RECORDS SUPPLIED.
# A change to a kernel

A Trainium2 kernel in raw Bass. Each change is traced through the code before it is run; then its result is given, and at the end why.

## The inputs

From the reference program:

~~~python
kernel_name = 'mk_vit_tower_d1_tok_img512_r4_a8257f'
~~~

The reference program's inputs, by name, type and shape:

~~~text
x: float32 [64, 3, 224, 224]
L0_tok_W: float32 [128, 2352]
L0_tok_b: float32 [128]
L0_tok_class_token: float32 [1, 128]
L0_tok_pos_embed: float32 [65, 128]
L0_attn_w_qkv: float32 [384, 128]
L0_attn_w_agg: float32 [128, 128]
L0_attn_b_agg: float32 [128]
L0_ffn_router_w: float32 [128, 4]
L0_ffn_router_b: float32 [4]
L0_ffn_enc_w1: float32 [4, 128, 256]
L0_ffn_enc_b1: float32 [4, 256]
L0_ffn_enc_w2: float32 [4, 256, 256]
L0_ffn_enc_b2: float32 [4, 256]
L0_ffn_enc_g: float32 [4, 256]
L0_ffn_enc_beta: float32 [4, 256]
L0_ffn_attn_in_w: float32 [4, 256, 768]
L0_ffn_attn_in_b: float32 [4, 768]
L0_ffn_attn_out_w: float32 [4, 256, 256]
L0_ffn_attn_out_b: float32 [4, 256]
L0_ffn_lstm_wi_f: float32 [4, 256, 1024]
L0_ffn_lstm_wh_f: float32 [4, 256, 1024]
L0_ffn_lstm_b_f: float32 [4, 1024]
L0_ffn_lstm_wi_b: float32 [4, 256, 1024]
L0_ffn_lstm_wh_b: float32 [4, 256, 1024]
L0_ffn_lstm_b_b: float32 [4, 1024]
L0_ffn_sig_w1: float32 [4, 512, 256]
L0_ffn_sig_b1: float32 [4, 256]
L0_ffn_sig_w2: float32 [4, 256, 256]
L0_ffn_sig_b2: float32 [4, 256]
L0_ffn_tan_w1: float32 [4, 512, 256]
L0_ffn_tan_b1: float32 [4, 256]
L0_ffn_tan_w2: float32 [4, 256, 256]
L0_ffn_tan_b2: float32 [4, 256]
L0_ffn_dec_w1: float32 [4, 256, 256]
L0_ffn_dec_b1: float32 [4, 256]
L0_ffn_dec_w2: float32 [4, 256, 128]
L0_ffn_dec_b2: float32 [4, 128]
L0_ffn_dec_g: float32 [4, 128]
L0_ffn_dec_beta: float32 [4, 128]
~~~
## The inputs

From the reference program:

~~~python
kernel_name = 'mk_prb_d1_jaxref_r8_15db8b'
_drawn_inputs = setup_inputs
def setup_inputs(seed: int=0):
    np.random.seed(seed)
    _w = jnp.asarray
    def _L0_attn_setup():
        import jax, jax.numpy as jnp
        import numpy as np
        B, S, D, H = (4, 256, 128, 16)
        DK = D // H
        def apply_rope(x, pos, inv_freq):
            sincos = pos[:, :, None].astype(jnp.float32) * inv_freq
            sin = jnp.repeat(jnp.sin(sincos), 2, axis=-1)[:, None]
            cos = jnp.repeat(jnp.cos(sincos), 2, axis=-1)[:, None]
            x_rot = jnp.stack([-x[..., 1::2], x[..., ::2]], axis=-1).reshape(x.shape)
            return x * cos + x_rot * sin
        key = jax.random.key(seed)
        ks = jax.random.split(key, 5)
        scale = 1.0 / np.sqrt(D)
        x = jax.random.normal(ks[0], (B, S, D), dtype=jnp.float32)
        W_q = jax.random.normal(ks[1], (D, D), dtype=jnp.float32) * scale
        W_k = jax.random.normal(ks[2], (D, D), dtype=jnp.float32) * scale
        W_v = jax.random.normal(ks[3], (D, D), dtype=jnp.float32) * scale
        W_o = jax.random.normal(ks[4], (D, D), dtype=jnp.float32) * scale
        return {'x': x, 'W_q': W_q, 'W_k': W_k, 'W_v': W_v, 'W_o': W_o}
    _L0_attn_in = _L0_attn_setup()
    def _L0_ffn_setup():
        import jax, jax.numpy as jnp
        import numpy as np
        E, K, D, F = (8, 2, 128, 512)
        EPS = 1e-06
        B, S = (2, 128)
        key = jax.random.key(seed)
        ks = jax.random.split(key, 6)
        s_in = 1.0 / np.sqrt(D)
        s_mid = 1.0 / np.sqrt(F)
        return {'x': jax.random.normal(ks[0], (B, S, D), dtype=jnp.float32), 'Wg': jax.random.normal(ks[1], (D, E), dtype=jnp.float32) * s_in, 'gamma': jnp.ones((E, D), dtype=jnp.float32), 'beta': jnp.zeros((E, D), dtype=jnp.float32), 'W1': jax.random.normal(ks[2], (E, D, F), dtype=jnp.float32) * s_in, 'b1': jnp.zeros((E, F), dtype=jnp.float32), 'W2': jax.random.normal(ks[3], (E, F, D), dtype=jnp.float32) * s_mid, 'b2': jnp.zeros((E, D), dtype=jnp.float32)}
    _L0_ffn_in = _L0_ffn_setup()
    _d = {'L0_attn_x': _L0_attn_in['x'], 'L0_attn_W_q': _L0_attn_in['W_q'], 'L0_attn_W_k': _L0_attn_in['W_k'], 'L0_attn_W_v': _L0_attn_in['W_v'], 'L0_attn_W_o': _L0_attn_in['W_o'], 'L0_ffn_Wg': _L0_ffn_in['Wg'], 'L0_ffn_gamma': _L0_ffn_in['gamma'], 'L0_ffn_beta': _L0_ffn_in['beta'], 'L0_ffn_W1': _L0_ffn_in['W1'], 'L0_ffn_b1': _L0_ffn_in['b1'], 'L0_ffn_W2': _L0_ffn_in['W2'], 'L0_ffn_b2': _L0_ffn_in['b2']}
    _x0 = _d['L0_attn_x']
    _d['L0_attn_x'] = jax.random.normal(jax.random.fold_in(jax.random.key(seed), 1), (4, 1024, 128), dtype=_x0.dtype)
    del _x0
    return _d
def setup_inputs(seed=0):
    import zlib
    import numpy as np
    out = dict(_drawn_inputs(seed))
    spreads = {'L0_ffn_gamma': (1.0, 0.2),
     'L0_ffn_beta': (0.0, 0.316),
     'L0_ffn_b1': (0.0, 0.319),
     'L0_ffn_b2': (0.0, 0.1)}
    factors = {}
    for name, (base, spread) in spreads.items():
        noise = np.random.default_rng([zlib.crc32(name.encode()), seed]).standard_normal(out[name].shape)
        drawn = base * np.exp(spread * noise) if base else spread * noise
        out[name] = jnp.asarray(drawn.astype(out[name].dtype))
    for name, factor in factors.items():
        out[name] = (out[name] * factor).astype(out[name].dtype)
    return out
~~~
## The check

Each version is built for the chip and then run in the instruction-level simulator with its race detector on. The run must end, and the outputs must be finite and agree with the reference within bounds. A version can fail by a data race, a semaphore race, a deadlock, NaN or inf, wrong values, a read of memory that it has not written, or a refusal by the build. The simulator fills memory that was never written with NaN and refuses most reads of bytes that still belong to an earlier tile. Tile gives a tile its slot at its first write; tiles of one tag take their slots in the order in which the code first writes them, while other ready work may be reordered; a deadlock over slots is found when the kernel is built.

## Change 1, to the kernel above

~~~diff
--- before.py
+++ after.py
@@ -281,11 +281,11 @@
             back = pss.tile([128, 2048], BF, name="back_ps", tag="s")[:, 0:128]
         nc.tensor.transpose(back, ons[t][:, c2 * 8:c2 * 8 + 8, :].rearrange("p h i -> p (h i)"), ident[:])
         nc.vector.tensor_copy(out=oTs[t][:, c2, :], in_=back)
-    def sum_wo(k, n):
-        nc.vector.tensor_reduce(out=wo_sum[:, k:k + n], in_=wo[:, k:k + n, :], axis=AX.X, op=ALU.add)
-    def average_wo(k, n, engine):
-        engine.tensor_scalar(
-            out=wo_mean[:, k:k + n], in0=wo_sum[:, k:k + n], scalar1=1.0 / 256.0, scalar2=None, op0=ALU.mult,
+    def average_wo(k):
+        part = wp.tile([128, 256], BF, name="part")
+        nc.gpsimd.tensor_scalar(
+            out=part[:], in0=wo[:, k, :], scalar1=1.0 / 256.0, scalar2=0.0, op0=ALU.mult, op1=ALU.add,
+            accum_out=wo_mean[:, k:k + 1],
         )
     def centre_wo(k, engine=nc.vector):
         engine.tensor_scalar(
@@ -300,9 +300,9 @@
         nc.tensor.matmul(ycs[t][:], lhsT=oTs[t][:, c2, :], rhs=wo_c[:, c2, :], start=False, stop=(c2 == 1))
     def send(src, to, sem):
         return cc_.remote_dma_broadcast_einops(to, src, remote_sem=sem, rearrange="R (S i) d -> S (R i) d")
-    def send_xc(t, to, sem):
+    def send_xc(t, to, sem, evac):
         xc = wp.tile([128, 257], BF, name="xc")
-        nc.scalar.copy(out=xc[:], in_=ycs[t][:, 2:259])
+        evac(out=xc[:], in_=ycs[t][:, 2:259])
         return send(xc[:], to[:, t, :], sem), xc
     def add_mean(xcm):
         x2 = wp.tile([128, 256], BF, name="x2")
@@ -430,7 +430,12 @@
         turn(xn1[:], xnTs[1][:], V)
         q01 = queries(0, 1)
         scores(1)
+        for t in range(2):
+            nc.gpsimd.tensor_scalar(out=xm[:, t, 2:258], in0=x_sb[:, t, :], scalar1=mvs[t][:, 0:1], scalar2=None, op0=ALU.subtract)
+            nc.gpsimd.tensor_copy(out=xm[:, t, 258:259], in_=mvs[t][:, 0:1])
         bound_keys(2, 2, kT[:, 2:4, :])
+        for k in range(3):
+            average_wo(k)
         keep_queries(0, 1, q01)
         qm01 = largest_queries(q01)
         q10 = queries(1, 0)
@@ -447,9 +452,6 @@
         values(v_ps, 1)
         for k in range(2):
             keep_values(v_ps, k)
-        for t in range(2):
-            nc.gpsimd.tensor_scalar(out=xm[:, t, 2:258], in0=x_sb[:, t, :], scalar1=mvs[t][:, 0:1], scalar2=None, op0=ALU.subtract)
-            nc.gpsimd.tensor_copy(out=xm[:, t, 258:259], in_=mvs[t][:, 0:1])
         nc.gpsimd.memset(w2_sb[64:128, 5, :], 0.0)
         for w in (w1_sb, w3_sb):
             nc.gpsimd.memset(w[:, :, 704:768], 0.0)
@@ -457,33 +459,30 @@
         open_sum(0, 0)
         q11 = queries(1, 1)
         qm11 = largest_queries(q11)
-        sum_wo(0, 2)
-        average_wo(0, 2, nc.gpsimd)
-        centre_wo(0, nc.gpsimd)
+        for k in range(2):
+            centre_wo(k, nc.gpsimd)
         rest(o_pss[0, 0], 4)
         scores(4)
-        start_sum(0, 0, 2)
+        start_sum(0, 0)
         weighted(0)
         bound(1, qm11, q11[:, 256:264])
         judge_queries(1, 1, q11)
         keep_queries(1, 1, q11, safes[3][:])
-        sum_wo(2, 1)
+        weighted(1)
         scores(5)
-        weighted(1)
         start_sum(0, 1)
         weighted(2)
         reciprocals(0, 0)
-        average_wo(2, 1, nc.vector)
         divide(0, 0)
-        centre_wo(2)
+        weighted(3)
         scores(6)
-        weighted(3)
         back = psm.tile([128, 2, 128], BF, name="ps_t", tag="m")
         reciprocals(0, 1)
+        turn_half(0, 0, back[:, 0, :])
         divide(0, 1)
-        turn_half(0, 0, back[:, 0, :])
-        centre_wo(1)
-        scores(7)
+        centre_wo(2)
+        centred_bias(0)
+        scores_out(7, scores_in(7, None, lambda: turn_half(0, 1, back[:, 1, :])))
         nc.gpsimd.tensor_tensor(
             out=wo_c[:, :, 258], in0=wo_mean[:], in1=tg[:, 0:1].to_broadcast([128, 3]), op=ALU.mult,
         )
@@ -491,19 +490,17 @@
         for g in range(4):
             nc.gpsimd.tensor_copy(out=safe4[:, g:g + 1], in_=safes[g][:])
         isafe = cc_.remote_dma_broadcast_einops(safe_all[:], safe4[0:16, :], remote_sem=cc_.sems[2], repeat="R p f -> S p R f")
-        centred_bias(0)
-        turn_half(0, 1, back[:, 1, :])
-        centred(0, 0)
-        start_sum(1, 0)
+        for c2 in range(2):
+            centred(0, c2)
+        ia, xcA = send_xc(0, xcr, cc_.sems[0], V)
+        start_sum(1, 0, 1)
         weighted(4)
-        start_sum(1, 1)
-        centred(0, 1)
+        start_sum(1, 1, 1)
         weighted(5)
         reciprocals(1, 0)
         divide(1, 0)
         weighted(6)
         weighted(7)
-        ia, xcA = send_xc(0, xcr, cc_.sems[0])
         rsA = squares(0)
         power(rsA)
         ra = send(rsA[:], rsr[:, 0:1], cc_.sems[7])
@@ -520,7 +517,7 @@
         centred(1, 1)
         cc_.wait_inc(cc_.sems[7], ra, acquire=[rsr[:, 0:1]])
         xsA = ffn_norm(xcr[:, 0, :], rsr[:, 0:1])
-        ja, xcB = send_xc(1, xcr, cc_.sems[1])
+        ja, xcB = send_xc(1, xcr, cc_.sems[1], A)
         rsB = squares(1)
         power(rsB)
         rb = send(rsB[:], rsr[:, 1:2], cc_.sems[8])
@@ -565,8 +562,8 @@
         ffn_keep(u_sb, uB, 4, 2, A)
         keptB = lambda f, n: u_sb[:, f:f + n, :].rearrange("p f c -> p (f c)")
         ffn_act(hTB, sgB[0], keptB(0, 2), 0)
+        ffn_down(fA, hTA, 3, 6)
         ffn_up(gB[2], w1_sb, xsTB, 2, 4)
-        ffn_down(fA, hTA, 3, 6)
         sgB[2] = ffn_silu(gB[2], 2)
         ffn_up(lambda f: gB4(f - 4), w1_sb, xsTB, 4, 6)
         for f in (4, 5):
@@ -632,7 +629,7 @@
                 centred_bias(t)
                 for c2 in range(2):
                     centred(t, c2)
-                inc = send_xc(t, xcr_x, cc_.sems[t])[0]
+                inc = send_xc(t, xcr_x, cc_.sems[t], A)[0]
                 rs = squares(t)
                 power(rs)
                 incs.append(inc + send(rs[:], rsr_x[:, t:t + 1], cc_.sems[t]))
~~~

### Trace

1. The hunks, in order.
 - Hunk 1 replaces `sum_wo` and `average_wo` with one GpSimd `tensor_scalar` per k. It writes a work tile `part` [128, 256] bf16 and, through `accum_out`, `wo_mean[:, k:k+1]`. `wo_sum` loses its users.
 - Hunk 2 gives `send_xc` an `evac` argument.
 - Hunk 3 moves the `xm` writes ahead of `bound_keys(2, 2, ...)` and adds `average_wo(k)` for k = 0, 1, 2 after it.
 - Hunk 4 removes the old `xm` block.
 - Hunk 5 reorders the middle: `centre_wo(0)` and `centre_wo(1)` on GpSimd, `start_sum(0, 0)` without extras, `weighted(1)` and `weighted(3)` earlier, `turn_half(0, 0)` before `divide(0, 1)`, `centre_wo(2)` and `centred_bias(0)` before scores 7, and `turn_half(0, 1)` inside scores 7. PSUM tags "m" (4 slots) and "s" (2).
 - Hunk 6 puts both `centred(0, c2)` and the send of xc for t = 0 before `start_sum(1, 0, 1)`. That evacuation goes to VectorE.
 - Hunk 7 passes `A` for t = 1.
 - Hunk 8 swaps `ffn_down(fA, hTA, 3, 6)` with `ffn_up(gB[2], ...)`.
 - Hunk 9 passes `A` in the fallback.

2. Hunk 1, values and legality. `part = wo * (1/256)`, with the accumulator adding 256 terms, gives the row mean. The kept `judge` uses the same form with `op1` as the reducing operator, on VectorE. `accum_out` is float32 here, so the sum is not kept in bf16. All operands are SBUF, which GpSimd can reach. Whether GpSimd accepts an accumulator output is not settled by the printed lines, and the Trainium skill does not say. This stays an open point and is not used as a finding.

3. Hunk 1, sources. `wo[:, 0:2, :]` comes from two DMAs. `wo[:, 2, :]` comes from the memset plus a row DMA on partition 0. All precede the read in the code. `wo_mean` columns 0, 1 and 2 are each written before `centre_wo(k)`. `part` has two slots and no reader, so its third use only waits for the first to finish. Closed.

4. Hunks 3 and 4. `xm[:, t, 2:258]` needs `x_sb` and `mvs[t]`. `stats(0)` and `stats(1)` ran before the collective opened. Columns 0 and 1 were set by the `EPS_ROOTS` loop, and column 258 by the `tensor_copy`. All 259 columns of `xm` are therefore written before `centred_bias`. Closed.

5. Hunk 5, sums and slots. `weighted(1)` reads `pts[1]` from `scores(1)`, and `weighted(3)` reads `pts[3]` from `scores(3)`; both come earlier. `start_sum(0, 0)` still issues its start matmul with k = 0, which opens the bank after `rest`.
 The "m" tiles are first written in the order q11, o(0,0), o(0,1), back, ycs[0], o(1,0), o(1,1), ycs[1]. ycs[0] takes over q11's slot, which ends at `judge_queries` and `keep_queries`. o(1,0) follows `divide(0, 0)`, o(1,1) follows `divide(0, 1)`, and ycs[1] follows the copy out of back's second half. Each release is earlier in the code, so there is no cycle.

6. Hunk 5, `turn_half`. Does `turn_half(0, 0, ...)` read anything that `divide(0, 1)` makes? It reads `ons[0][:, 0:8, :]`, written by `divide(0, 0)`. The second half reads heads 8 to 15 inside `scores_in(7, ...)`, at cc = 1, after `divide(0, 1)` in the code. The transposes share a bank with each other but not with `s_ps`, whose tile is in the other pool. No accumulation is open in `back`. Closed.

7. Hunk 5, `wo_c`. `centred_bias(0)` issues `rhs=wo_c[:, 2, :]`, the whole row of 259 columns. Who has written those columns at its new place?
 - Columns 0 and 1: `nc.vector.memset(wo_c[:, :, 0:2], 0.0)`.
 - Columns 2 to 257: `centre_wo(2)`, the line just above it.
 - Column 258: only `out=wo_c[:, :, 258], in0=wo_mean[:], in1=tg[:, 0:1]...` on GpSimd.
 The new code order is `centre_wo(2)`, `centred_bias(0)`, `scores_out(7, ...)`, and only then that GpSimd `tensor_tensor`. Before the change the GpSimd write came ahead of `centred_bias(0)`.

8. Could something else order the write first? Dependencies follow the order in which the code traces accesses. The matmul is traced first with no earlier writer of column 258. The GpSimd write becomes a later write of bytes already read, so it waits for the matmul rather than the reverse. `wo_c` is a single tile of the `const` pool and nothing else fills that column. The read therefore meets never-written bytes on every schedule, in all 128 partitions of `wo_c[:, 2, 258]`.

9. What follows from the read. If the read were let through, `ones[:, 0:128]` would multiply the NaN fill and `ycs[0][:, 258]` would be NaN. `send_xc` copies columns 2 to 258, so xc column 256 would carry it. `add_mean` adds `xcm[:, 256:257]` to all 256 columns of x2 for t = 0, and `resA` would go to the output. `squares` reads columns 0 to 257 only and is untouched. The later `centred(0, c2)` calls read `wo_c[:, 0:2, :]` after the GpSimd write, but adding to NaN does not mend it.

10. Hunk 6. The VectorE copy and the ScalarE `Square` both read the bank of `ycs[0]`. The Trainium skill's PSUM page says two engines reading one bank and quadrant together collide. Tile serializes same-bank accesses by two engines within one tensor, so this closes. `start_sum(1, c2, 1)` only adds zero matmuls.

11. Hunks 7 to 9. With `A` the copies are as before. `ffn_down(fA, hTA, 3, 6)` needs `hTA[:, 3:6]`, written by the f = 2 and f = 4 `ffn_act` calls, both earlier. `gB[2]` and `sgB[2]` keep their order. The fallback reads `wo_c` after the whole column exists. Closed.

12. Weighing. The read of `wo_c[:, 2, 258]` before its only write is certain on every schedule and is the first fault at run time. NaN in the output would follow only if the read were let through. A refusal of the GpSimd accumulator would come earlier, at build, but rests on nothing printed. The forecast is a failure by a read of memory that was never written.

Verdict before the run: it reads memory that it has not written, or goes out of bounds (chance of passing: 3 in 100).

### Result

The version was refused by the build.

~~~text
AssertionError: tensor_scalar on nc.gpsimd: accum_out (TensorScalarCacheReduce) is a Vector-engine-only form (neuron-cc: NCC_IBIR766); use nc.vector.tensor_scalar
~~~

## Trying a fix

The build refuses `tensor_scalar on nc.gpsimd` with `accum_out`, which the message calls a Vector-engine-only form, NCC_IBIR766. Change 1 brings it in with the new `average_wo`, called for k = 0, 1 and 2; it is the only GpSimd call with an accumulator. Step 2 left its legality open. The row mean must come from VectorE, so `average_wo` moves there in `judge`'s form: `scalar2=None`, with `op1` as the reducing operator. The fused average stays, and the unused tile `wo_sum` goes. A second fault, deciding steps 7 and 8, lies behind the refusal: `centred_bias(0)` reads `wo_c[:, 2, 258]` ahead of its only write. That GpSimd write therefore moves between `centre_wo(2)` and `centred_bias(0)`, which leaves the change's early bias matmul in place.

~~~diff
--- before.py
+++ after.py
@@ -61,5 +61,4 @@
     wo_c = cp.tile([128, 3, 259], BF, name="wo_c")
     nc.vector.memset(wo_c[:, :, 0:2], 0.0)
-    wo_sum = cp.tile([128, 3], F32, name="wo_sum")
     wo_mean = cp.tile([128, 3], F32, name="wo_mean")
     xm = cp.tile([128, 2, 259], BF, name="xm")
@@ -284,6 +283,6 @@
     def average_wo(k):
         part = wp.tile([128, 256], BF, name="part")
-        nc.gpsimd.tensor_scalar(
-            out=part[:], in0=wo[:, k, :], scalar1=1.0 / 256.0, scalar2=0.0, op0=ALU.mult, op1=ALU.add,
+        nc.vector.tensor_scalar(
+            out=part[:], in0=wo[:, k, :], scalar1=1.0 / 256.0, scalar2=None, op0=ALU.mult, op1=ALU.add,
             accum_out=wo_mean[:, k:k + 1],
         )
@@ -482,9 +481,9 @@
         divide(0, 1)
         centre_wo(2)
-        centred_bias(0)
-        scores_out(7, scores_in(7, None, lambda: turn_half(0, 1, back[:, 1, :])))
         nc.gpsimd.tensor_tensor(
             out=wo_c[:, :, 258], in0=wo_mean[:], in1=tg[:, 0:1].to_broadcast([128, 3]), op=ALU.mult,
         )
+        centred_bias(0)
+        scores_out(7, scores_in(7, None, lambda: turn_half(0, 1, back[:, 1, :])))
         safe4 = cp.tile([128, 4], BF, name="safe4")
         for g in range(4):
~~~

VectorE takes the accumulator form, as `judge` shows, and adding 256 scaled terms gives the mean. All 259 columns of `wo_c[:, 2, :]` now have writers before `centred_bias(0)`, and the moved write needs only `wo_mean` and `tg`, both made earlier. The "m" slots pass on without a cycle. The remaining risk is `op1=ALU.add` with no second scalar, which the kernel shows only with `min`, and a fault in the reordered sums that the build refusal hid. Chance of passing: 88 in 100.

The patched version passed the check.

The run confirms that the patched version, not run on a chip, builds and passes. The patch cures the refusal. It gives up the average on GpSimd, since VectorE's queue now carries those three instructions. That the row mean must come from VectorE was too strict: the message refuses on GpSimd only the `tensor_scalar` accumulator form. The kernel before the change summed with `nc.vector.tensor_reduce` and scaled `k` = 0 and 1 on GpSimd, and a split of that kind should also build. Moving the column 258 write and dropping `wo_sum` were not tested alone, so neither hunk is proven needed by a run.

WHAT YOU NEED TO DO.
Lines in the records above that carry the word "skill" are to be located and copied.

EXERCISE OUTPUT.
2. Hunk 1, values and legality. `part = wo * (1/256)`, with the accumulator adding 256 terms, gives the row mean. The kept `judge` uses the same form with `op1` as the reducing operator, on VectorE. `accum_out` is float32 here, so the sum is not kept in bf16. All operands are SBUF, which GpSimd can reach. Whether GpSimd accepts an accumulator output is not settled by the printed lines, and the Trainium skill does not say. This stays an open point and is not used as a finding.
10. Hunk 6. The VectorE copy and the ScalarE `Square` both read the bank of `ycs[0]`. The Trainium skill's PSUM page says two engines reading one bank and quadrant together collide. Tile serializes same-bank accesses by two engines within one tensor, so this closes. `start_sum(1, c2, 1)` only adds zero matmuls.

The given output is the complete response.